Why is Lillyan looking through a bin of rotting food and dirt? She is looking for worms. They “help me feel better,” she says.
With all the gardening going on around here lately, we’ve decided to start composting as well. But not just good ole, garden-variety, big pile in your backyard composting — vermicomposting!
Vermicomposting means using earthworms to aid in the process. Everything you could ever want to know about it is here, at Worm Digest. Worms eat organic matter and turn it into enriched soil. They are little, wiggly natural fertilizer factories.
This is our worm bin. It came from Worms Wrangler, but there are plenty of places on the web to find one. Ours has five trays and a drip pan with a spout for “worm tea.” We’ll talk about the tea another day.
The idea is that you fill the bottom tray, the worms completely compost whatever is in there and then they move up to the next tray. You don’t have to mound and sort and dry out and separate your worms from your compost like you do in a traditional worm bin.
The worms need bedding along with all the old food, and from my research, Coconut Coir is their favorite. Lord knows we want these worms to be happy! Coir fibers are found between the husk and the outer shell of a coconut, and coir is a sustainable resource. It is sold in compressed blocks like this, but I didn’t need near that much, so I cut one in half with my trusty hand saw. More difficult than you might think. That’s one dense block of coconut hair.
You have to soak the coconut coir in a bucket of water. That one half-brick was way too much for this bucket. As you can see it’s still pretty dense in there. Be sure you give yourself plenty of room for coconut hair expansion, I guess. Who knew.
Then squeeze the excess water out of the coir and you have worm bedding! Those worms are just going to be in worm heaven … wait … Would EARTHworms enjoy heaven?
Then you add a couple of handfuls of organic potting soil, and voila, a five-star hotel for Red Wigglers. Just wait until they hear about the 5-course meals!
It’s helpful to have a two-year-old mix it all up for you while you take the photos.
Most compost bins just love grass clippings, so Daddy has been saving these for us, but we discovered worms are just not that into them. They can’t be bothered with grass when there are organic navel orange peels to eat. Guess the grass clippings have to go.
This is the stainless steel pail that sits on our kitchen counter for collecting food for vermicomposting. It has filters in the lid, so even though there may be strawberry tops growing fuzz in the bottom, you’d never smell it. We put all our fruit and vegetable waste in here, but no meats, fish or dairy.
Again, try to get a two-year-old to do your dirty work. She’s mixing up the old food with all the presoaked coconut coir and a tiny bit of potting soil.
All set. Now all we are missing are the worms. We wait eagerly everyday for the mail lady to arrive. (Worms come in the mail, didn’t you know that?)
Delivered fresh by your US Postal Service: two-pounds of Red Wiggler Earthworms. There are about 2000 of those little guys in that sack (according to the seller).

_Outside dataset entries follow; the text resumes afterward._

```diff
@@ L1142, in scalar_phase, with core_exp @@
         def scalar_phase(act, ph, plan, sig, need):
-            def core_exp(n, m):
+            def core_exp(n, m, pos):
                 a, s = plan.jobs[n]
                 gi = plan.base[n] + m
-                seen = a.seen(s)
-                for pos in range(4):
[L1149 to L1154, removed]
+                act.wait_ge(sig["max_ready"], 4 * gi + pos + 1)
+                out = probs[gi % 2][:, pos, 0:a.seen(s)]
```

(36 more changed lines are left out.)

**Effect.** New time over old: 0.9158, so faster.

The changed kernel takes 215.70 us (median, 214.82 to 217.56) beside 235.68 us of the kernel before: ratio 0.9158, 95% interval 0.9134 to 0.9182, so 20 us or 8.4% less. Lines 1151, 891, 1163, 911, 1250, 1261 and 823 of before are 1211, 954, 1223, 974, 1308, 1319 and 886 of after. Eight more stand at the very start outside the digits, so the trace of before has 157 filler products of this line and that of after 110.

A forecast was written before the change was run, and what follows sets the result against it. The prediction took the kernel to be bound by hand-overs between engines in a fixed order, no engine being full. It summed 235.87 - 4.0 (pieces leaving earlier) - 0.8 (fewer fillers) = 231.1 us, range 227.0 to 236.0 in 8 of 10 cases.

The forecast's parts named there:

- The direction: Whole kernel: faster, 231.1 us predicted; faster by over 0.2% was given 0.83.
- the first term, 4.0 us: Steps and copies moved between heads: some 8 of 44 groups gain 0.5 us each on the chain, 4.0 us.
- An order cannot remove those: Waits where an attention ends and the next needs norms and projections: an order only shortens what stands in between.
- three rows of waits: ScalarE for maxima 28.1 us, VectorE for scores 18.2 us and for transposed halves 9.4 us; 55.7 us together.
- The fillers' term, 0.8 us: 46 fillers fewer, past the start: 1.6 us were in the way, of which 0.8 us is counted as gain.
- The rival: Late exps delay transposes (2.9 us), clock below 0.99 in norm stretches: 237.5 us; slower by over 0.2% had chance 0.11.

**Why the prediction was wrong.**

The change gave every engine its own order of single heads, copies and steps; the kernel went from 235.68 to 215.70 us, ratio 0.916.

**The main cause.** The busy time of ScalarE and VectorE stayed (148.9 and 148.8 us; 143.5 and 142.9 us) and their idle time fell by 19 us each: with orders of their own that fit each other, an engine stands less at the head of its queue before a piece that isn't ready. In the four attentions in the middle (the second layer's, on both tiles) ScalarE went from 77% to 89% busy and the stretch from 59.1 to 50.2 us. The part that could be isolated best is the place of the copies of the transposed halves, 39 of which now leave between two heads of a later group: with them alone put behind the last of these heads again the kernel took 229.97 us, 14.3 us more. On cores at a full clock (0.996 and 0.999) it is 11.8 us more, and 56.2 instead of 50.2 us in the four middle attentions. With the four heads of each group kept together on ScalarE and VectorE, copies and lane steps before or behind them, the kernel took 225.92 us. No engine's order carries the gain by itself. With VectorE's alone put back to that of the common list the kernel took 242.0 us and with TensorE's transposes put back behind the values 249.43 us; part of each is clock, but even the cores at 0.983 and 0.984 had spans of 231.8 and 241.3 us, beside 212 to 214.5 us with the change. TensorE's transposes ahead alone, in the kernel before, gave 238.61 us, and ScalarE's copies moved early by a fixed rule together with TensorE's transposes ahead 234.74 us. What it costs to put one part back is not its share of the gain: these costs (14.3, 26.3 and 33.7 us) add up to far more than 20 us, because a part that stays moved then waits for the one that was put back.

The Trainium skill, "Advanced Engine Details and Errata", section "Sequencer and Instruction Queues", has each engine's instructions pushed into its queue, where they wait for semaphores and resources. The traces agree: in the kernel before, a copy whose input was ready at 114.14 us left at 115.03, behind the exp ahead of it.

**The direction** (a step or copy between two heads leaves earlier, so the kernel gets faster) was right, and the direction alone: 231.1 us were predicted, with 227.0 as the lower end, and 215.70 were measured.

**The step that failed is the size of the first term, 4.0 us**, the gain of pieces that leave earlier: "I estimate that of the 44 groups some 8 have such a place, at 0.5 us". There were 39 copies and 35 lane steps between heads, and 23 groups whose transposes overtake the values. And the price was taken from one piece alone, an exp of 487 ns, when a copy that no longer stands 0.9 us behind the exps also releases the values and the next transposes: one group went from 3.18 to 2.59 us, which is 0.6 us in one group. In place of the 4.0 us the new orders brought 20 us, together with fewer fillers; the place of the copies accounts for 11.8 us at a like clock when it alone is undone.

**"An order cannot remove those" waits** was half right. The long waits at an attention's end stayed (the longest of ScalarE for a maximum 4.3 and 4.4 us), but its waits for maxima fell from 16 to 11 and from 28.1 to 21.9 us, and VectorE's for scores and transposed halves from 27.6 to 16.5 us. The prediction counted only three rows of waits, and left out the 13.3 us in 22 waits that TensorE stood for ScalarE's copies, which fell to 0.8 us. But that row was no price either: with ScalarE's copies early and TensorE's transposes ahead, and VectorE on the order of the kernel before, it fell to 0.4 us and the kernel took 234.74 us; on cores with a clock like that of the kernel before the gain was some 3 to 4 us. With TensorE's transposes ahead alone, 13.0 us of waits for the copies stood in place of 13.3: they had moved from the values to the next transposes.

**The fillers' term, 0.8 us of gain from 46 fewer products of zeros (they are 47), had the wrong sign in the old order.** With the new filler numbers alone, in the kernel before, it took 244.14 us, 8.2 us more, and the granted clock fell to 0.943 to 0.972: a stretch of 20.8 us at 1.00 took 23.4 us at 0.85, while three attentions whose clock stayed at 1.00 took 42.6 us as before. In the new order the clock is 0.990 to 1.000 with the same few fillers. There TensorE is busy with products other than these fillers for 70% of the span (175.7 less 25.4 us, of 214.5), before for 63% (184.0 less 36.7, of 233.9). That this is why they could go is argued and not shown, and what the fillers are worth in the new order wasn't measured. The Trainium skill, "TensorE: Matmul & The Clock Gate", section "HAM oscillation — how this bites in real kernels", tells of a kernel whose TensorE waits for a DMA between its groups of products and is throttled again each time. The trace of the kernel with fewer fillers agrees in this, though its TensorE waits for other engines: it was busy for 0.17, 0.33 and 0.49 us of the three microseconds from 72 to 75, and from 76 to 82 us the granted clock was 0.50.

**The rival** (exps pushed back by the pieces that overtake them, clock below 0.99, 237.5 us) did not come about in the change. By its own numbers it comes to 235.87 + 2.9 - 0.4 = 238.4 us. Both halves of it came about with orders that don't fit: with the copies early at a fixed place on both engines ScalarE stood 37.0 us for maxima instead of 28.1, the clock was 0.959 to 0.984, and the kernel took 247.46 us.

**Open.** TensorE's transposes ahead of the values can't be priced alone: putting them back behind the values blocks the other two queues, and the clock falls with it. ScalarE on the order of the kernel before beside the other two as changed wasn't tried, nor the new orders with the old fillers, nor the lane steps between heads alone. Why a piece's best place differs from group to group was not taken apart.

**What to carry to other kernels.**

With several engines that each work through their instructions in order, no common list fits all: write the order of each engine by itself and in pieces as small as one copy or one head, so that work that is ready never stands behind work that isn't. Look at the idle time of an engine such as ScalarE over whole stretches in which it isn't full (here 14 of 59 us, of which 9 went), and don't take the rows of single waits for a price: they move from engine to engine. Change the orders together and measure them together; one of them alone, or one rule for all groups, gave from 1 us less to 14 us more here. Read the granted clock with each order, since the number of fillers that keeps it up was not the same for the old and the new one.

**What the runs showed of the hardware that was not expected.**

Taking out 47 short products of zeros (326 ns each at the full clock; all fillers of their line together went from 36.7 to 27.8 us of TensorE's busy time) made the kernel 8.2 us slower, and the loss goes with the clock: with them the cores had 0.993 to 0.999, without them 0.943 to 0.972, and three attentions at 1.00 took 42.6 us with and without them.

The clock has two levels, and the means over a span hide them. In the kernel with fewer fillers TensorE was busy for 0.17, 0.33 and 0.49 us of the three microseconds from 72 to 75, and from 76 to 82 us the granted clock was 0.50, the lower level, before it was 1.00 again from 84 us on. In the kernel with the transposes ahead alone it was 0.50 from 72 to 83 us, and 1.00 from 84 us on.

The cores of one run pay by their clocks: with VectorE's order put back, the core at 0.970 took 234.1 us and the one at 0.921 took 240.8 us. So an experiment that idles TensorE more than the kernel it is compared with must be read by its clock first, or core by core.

They are packed with a little more of, yep, you guessed it, coconut coir. Lucky worms.
Here they are, in all there wiggly, rotten-food-lovin’ glory. Lillyan was thrilled.
Yes, we used our hands to mix them all up with the old food and coir. Nothing like squishly earthworms and black banana peels under your fingernails. Now those worms just need to get to eating!

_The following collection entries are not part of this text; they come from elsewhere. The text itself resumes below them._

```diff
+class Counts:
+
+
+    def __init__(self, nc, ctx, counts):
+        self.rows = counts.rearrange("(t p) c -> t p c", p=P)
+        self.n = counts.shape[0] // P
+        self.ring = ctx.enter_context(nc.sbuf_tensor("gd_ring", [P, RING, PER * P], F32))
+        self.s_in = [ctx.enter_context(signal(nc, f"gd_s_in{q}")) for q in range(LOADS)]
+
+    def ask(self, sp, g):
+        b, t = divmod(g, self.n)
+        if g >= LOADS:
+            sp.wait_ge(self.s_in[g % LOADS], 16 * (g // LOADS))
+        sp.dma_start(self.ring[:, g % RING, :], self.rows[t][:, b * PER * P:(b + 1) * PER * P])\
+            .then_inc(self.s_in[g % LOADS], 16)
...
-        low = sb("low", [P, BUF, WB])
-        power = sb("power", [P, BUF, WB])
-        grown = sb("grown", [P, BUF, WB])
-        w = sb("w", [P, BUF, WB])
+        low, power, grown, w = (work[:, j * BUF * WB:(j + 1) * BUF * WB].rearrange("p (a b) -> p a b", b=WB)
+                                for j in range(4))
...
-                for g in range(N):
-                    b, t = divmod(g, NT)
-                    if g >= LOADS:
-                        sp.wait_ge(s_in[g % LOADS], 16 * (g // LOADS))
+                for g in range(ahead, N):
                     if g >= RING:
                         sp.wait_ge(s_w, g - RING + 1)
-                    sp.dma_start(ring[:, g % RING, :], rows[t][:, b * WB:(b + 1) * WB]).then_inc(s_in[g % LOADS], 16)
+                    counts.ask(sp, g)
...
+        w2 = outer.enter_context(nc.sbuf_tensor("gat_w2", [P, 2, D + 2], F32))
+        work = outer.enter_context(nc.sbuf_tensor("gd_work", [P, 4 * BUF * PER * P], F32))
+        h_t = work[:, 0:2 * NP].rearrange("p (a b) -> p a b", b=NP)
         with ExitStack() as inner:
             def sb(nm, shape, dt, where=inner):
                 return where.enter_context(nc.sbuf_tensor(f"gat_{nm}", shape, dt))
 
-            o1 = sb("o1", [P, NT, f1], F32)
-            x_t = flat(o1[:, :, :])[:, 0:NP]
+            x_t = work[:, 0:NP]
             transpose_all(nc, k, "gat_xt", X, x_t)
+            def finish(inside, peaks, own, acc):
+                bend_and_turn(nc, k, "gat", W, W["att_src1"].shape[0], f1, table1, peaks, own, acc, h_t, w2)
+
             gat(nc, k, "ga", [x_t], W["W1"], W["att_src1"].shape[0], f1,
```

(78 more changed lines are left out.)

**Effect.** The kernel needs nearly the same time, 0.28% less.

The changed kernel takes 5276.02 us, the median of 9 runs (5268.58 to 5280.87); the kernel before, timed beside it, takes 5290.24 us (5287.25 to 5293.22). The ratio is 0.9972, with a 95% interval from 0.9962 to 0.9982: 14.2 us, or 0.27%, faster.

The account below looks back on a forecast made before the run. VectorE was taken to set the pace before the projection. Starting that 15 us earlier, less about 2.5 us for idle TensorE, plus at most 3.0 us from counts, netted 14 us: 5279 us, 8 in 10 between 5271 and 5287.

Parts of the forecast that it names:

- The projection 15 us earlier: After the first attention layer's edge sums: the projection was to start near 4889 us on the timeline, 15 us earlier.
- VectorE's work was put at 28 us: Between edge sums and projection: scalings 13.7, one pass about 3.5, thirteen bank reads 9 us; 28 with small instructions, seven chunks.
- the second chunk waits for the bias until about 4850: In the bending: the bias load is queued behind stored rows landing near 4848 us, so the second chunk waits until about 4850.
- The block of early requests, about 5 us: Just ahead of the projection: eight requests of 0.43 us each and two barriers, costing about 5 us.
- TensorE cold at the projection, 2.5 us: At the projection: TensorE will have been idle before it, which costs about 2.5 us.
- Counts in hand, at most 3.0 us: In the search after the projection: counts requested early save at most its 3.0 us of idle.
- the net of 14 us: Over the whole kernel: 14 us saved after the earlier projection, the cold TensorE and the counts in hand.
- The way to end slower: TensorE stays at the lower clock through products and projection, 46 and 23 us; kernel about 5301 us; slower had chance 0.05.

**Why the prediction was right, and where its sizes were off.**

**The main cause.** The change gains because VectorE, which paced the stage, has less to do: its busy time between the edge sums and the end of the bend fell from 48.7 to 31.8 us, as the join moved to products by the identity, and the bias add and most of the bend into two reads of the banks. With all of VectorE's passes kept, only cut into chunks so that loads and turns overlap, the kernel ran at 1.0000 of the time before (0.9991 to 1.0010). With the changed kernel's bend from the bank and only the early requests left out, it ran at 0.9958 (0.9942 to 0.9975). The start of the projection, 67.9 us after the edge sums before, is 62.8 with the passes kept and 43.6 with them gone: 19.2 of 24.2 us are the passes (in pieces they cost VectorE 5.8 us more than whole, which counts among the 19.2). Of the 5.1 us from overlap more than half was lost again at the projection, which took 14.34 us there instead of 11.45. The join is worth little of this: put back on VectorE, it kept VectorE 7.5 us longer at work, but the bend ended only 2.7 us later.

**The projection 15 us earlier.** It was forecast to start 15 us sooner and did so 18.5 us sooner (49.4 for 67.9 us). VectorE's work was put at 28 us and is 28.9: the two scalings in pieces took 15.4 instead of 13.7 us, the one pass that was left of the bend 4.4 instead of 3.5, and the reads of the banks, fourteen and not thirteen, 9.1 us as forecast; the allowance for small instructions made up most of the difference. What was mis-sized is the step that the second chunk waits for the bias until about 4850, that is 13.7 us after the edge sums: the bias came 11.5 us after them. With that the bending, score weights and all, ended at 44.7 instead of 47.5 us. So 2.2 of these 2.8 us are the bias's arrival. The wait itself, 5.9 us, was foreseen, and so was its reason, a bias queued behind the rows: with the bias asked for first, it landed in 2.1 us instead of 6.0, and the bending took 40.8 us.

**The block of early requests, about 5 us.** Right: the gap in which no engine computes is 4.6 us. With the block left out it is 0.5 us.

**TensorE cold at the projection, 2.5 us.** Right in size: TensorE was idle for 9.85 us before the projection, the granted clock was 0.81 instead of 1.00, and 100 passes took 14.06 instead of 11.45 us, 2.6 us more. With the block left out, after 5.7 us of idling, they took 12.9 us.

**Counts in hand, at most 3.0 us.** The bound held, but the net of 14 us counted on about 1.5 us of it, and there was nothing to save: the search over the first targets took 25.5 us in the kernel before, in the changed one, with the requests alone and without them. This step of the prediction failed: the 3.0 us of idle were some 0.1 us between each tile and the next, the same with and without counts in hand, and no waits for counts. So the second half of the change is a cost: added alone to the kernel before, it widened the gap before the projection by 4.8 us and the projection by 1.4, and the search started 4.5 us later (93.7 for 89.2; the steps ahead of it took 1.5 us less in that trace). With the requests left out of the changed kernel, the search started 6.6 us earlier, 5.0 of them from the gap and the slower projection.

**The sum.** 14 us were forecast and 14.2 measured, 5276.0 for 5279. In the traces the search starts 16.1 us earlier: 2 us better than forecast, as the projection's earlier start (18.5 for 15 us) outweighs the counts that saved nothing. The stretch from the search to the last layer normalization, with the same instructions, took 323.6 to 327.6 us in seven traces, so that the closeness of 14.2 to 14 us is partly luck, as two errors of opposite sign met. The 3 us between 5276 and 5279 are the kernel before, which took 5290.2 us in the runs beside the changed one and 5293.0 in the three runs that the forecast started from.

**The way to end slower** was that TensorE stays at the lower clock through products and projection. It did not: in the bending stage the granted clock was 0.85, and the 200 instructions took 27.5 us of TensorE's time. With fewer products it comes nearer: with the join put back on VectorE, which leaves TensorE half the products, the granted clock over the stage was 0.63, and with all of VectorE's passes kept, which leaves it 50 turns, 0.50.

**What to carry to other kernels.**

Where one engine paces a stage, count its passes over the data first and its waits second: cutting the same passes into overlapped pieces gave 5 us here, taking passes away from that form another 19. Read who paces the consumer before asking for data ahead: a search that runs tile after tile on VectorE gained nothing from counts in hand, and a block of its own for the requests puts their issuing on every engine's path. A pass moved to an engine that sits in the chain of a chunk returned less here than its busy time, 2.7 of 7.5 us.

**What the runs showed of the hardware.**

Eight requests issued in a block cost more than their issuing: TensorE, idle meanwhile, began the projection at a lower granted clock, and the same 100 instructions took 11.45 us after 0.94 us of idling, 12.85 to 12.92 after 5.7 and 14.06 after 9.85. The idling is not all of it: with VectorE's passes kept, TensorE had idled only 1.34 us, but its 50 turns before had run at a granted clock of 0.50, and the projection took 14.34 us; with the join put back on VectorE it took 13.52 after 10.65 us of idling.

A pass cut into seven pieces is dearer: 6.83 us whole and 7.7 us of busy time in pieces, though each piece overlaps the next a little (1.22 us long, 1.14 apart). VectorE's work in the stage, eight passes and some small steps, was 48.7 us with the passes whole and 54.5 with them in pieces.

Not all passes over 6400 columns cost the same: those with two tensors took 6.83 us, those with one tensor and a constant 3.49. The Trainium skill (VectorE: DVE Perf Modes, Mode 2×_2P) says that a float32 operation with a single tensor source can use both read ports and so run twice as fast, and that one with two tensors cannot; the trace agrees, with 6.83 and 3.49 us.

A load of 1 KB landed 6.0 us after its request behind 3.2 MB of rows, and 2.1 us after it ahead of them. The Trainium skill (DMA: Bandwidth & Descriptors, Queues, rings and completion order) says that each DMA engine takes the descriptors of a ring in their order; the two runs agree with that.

Everyday we peek in at our worms. Lillyan insists on telling them “night night” before every nap or bedtime. They are shy creatures, though, so she has to make it quick. They hate the light, so when we take the lid off, they dive under the surface.
Now we just wait … and let the earthworms feast at their all-inclusive resort.
We’ll let you know what happens in this riveting tale of rotting food and squirmy worms.